Which would have been a great time to simply say “copy that, kids out Father” and be done.
But nope, we can’t do that, we are Sankary’s.
“Why did you buy these”
This question was seriously asked as I was getting to make their dining experience a bit richer and more personal. But I didn’t get the question.
“Buy what?”
“These taco shell things”
Bit of an eye roll, and a bit of look on my part, “Because we’re having tacos?”
Then I put a bit of cooking oil on the fire, and lit a match “you want to eat the shit out of your hand, I suppose you can…”
“No, it just no one eats hard shell tacos, that’s kinda gross”
“I like them. Your mom likes them”
From my left: “No I don’t”
Shit, betrayal. At that point I stopped feeling safe at my own dinner table.
“Ok don’t eat’um”
“Ok Dad, just relax, JEEEZZ” which is their way of saying:
“Father, you are overreacting. What we are saying is that in the modern world, a world that you are finding increasing difficult to understand, humanity has moved past the idea of a stiff tasteless hard shell taco.” Pause “and you should too.”
Pause again
“Boomer”
BOOM!
Back the day, not the before times but even further back, think even more elusive memories, the before kids times. This was print media day. When a cartoon character was feeling a sudden emotional burst of rage back then, the experience was relayed to the reader with a clever graphic. Sometimes it was a bandaged thumb about to hit with a hammer, sometimes times a bulb horn being squeezed…
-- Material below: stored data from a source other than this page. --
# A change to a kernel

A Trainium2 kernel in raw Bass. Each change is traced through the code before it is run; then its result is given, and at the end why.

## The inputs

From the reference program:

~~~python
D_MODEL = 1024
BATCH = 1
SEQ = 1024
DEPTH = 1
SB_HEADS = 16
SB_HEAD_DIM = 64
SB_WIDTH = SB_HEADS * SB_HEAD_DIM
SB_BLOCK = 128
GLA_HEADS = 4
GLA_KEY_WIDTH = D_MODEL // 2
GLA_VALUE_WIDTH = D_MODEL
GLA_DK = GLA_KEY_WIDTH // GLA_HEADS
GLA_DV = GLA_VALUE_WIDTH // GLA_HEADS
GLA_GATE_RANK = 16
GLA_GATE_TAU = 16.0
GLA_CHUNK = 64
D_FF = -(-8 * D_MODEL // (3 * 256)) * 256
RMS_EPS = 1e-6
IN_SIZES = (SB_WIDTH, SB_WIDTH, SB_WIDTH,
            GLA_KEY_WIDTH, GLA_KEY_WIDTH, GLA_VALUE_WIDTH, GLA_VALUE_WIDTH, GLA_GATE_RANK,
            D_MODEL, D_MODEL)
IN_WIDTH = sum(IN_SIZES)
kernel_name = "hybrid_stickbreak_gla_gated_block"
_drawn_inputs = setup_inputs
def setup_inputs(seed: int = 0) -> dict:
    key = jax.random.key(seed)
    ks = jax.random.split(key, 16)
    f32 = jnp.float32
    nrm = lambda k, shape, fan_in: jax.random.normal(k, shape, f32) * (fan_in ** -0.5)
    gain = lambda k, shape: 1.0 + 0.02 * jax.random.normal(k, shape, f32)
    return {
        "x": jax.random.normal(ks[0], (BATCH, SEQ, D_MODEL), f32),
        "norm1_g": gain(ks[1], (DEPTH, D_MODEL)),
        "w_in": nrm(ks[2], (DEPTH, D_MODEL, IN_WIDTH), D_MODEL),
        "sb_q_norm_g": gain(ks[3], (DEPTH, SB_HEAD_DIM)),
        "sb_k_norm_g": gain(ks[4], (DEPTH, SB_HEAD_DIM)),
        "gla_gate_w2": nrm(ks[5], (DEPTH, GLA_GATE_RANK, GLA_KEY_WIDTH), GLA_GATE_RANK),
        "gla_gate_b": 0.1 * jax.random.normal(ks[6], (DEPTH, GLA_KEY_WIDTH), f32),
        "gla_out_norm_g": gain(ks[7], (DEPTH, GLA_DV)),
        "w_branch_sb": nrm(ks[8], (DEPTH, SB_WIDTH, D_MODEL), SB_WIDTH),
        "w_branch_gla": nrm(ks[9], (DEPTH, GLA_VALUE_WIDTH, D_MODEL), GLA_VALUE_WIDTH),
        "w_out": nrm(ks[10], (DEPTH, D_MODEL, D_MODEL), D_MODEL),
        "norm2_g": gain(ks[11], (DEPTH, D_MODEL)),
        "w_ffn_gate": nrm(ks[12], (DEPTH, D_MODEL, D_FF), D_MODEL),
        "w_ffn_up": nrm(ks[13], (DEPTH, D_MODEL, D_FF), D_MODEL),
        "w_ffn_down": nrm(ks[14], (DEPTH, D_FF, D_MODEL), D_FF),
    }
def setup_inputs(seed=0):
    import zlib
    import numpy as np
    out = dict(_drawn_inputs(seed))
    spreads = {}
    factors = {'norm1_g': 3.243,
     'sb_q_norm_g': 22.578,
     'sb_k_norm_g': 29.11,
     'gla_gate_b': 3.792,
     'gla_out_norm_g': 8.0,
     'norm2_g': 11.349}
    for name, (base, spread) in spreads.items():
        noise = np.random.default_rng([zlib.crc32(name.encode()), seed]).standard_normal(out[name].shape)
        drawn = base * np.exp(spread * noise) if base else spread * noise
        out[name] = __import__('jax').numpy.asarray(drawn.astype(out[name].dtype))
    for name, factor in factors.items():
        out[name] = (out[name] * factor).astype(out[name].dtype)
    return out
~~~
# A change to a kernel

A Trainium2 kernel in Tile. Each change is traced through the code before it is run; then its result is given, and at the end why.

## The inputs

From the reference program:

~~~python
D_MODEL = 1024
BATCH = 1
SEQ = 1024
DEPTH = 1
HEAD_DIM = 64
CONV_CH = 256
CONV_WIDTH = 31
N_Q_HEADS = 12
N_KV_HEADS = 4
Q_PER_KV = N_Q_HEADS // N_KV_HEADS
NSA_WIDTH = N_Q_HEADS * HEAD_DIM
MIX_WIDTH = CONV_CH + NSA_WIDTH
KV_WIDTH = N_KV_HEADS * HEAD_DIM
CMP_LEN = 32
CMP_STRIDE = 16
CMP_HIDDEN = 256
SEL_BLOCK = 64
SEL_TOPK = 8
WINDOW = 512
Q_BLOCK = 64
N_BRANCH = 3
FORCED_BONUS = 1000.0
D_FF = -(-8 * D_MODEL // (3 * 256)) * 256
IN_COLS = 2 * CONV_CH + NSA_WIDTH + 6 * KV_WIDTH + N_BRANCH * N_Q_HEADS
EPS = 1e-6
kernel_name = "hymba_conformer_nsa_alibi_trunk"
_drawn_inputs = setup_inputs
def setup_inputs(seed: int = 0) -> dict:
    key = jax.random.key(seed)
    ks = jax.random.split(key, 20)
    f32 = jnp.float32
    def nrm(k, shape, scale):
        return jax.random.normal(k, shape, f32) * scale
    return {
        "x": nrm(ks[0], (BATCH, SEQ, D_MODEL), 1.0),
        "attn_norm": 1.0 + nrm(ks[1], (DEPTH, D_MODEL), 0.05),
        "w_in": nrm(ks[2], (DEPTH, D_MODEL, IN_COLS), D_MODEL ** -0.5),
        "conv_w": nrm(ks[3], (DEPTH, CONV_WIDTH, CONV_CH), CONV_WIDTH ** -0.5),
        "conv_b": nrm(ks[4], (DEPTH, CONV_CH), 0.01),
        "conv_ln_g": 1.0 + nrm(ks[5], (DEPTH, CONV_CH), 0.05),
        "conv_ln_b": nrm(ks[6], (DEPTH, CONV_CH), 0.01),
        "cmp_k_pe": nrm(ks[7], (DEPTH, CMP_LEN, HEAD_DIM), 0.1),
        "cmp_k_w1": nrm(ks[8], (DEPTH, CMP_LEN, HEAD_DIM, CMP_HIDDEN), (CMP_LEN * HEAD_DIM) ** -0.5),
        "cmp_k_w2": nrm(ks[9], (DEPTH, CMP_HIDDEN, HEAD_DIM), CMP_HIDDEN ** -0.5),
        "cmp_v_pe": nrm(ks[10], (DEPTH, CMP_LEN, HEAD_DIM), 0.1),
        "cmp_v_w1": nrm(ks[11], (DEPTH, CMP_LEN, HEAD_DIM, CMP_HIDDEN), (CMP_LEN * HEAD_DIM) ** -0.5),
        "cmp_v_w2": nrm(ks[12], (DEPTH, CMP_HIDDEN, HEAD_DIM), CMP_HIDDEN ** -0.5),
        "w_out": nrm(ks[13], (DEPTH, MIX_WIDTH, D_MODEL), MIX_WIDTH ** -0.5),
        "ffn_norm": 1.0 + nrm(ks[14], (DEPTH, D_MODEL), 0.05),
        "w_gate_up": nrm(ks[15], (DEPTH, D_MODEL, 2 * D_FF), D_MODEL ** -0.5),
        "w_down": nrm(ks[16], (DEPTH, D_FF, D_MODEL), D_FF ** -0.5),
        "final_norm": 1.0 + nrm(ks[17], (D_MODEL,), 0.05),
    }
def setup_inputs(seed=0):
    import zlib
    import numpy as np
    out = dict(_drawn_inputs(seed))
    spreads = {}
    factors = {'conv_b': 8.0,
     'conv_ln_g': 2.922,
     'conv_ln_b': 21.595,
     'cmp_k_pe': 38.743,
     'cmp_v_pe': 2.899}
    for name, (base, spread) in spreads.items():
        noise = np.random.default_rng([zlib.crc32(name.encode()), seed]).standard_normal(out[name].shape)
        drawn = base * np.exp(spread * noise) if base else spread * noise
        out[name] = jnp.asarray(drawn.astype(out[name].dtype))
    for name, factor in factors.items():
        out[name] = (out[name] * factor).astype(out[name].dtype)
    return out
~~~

Sometimes a distinctive gentleman of a certain age being ridiculed by secret signs and messages.
The answer I came up with for this situation: get a mixing bowl, slide the tacos into the bowl, mash them up with my hands and announce “here, taco salad”.
Silence.
I’m getting beer. Anyone want one?
Here ya go I said as I dropped three Miller High Lifes on the table.
“Hmm” they asked, “what are those?”
Now I gotta explain macro-brews and beer that’s not bitter?